Os espaços artificiais e seus habitantes são moldados a partir de desejos para suprir necessidades múltiplas. Sua intenção visa a perfeição e a linearidade, a eliminação dos tempos mortos, da dúvida ou até mesmo do pudor. No ambiente virtual, ninguém se machuca. É possível encontrar formas de corrigir a solidão e sanar tentações. Busca-se a “melhor versão”, pois todos os recursos estão disponíveis, e deve-se decidir, de imediato, do que se que gosta ou não gosta. São experiências ideais – perfeitas, ou ao menos desenhadas com essa finalidade. E essas experiências, que visam a saciedade de projeções de desejos, nos fazem buscar cada vez mais certezas e, de preferência, da forma mais eficiente possível – a gratificação instantânea. Assim, eliminam a flexibilidade da exploração, do espontâneo e do desconhecido.

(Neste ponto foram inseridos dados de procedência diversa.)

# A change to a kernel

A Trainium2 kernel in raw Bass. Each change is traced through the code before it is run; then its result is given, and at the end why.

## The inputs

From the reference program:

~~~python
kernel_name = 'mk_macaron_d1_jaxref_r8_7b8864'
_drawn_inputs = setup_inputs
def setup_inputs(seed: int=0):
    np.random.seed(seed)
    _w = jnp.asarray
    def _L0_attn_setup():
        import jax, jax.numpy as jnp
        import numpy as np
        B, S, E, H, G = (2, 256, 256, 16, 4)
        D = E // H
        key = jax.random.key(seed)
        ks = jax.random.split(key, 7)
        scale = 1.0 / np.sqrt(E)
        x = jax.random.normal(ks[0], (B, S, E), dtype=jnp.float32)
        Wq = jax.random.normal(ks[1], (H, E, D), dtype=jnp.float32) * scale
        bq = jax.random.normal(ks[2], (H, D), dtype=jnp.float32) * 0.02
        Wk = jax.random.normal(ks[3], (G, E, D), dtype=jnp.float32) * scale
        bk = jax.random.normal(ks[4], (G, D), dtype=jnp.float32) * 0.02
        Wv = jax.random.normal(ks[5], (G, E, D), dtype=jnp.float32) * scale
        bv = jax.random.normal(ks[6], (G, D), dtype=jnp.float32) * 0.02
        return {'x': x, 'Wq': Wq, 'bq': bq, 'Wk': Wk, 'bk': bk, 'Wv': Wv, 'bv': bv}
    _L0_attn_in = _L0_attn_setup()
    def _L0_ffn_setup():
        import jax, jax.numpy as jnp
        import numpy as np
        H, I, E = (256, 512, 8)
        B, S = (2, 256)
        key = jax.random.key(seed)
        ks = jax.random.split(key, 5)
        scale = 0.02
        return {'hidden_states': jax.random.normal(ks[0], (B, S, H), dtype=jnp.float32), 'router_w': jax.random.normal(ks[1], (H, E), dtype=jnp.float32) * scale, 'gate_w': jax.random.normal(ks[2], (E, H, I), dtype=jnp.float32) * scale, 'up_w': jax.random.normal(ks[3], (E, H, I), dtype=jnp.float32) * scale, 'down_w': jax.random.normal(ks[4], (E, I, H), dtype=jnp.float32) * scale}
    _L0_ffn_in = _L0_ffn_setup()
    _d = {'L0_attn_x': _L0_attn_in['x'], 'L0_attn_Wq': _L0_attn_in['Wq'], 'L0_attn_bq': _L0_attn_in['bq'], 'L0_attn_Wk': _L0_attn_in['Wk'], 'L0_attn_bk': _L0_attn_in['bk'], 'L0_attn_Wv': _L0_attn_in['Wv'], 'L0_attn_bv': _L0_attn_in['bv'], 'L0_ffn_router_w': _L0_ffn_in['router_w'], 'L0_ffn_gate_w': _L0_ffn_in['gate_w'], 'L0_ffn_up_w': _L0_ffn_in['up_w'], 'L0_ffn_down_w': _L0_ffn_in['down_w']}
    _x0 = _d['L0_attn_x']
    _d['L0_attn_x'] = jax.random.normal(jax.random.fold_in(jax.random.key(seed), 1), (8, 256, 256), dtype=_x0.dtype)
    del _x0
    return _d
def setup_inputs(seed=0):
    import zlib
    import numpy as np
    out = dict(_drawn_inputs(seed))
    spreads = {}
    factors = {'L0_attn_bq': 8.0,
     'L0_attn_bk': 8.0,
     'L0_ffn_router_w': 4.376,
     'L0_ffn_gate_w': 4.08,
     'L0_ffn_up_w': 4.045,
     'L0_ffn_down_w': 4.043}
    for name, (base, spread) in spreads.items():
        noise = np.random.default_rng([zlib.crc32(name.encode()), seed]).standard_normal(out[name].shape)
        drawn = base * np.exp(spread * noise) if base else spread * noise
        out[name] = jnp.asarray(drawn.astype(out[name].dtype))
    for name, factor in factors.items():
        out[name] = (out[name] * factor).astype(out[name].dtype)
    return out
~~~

De acordo com Georges Bataille, essa é a morte da experiência erótica. Para ele, o erotismo transcende a sexualidade e reflete a necessidade humana interior de desafiar sistemas de valores e moralidade. Quando todos os desejos são supridos, o embate da repressão desaparece e o erotismo deixa de existir. As bonecas sexuais Harmony ou Nova, apresentadas no vídeo “Tamagotchi_balé” podem mudar de aparência para satisfazer desejos e podem fazer o que se programar. Azuma Hikari, uma boneca holográfica da Gatebox, é a esposa perfeita que envia mensagens de texto e comemora quando seu “mestre” chega em casa. Ela se adapta para fornecer a melhor experiência emocional para você, mesmo que isso seja uma ilusão.

Somos incentivados a buscar suprimento emocional através do mundo virtual, um universo no qual nos sentimos cada vez mais solitários, o que pode levar a uma espiral sem fim de solidão. Em resposta, vários países têm implementado políticas públicas para mitigar a solidão, como a Dinamarca, que oferece uma “biblioteca humana” para escutar histórias de pessoas desconhecidas, a Holanda, que oferece um “caixa” de supermercado para conversar com os atendentes, e tanto o Reino Unido quanto o Japão já possuem Ministérios da Solidão. Muitos desses espaços já incentivam o uso de inteligência artificial para combater a solidão.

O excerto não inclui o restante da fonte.